View Full Version : Band Saw Problems?

01-18-2009, 07:52 PM
Hi All,
I have an old Carolina HD10 horizontal band saw that is giving me fits. I have been restoring this saw and finally got it all together. The problem is I canít keep the blade on when it is cutting. The blade tracks fine when not under load, but when it gets about half way through a bar it will jump off. Can anyone walk me through the adjustment of this saw?



01-18-2009, 08:14 PM
new blades seem to resolve a lot of problems like this ...the things will not even cut strait when blade is worn ..

it's all to do with you putting more feed on it, as the blade becomes worn, to still try to get the desired results ..

it reacts by twisting the blade or forcing slack on the blade ..hence it jumps its runners or makes bad cut

all the best.markj

01-18-2009, 10:10 PM
I had this problem with mine, and found the cause to be the guide rollers.

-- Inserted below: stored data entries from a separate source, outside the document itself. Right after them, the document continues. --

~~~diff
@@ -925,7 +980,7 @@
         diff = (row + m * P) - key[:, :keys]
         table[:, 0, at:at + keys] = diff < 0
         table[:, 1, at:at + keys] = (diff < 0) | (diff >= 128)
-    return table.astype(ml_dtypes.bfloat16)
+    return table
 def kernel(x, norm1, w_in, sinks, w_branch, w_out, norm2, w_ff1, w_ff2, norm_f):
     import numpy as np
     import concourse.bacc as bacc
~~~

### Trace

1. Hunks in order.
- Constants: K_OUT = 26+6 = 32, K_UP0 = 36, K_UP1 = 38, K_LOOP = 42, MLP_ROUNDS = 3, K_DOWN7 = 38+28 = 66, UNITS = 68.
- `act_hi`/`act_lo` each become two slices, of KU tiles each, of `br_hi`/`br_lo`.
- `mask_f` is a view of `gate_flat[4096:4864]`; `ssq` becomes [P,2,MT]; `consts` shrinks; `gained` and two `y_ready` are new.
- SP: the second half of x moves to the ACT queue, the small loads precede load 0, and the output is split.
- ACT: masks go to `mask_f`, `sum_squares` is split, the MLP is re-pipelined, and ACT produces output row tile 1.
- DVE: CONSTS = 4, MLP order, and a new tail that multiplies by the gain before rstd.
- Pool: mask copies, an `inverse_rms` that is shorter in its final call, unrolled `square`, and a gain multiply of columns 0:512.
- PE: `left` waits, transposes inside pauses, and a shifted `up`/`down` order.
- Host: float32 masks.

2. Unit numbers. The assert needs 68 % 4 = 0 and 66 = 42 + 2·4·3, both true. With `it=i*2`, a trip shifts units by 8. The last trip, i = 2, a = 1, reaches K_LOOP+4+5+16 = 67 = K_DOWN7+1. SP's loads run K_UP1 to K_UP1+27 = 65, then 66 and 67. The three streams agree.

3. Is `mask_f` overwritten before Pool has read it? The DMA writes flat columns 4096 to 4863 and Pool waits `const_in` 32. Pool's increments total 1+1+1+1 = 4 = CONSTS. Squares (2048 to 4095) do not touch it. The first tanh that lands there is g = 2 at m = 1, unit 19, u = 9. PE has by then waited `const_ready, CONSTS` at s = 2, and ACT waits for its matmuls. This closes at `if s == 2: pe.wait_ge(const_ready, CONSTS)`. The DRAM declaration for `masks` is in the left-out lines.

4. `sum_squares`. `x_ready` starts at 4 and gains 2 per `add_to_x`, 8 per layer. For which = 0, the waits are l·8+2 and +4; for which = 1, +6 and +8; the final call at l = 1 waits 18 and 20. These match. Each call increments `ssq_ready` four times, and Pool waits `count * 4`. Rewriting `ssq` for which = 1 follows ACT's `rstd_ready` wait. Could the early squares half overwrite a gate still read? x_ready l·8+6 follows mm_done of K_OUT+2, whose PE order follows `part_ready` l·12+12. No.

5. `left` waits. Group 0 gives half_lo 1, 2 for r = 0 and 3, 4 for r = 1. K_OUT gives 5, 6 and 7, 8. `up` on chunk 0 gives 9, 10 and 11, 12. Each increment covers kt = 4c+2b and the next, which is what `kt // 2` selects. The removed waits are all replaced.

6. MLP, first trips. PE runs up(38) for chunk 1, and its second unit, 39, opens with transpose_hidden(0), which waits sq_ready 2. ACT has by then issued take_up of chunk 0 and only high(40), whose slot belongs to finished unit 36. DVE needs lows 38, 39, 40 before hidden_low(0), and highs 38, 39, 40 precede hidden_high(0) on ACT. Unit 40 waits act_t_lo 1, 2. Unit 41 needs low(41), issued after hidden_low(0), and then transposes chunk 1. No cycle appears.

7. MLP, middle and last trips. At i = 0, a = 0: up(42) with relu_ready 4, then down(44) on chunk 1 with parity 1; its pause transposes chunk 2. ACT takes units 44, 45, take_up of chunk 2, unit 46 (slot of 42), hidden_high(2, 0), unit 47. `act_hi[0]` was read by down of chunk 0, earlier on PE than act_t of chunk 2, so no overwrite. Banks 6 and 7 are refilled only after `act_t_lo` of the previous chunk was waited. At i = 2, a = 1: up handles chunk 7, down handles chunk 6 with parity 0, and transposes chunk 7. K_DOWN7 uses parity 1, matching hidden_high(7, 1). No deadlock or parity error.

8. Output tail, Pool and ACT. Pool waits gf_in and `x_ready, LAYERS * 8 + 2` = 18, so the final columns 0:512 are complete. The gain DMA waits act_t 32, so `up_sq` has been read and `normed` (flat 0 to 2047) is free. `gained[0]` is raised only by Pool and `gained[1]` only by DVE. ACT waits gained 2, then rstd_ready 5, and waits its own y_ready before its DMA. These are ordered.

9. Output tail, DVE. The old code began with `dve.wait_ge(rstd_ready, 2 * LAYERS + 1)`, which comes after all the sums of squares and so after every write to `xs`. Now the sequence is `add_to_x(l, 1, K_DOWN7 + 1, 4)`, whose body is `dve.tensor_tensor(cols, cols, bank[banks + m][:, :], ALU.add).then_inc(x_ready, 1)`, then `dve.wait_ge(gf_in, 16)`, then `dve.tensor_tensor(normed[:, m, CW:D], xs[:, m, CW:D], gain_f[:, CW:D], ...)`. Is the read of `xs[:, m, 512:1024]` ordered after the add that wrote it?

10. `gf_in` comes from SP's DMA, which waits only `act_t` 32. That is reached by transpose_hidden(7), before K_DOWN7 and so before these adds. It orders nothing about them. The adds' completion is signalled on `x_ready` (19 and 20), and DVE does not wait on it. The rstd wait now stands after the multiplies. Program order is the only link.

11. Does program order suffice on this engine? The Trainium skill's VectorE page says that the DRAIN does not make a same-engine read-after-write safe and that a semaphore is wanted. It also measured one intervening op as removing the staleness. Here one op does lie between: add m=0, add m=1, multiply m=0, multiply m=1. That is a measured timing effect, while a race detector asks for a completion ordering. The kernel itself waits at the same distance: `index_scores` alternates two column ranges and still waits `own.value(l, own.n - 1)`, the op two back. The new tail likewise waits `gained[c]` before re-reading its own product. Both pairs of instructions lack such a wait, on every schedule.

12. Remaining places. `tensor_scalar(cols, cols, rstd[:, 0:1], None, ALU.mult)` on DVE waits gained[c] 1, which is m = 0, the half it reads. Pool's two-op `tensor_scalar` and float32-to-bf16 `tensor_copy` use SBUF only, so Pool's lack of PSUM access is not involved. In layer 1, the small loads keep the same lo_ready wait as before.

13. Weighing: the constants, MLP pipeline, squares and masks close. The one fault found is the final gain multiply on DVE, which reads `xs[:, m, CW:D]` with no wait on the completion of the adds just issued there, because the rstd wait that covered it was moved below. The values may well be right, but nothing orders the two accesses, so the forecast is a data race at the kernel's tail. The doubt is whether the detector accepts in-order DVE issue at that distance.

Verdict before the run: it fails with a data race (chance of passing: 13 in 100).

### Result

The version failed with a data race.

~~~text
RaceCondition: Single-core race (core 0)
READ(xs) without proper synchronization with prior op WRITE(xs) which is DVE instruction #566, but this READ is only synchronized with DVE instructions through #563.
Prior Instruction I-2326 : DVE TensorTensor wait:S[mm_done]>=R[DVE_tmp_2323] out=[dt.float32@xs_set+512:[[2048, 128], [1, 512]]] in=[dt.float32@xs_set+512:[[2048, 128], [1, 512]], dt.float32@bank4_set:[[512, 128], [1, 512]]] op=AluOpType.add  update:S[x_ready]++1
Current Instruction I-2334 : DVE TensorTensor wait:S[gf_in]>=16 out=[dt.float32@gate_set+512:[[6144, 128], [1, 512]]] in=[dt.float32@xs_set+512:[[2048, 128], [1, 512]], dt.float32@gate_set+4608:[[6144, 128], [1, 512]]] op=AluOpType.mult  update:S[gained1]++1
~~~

I'd adjusted them too close, forgetting anout the weld. In use the blade weld would sometimes jam between the rollers, kicking the blade off the wheels.


01-18-2009, 10:38 PM
Doubtful that you have not already checked this but be sure there is no wobble in the drive pulleys and that the blade drive surface is not worn.


01-18-2009, 10:45 PM
Check the blade tension as well as the "tilt" on the driven/idler? wheel.

01-18-2009, 11:04 PM
Check the blade tension as well as the "tilt" on the driven/idler? wheel.

Or wobble :D

tony ennis
01-18-2009, 11:17 PM
...and make sure the frame isn't cracked.

George Barnes
01-19-2009, 12:09 AM
You might try a coarser tooth blade. If you are cutting very large bar stock, the fine tooth blades generate enough chip to make the blade jam and it kicks off of the wheels. My saw acts this way when I am too lazy to change blades for the job at hand.

01-19-2009, 07:40 PM
Thanks All for the responses. Since they want better than $60 for a new blade, I will start with the cheaper suggestions first. ;)

01-19-2009, 10:35 PM
I have a bandsaw that does pretty much the same thing, tracks fine 'empty' but kicks the blade in use, found that tuning the blade while cutting a scrap of hardwood solved the issue.

It's only a temporary fix to get you through the day, and does require a proper repair or blade change.

I was in the middle of a late night session to take care of some things that HAD to be done, or I would have just waited till I could pick up new blades.

the only way I can explain is that somehow the blade gets stretched (or welded) so it's conical instead of cylindrical and your adjustments don't effect the whole blade, only the smallest section of the cylinder, so any stress changes the relation between blade and wheels. (my pet theory for why a perfectly cutting blade suddenly won't work even when everything else is the same!)


edit: bad bearings, or worn wheel/tire could also be the issue. (or maybe you just forgot to leave out a cup of cutting oil for the shop gremlins that night!)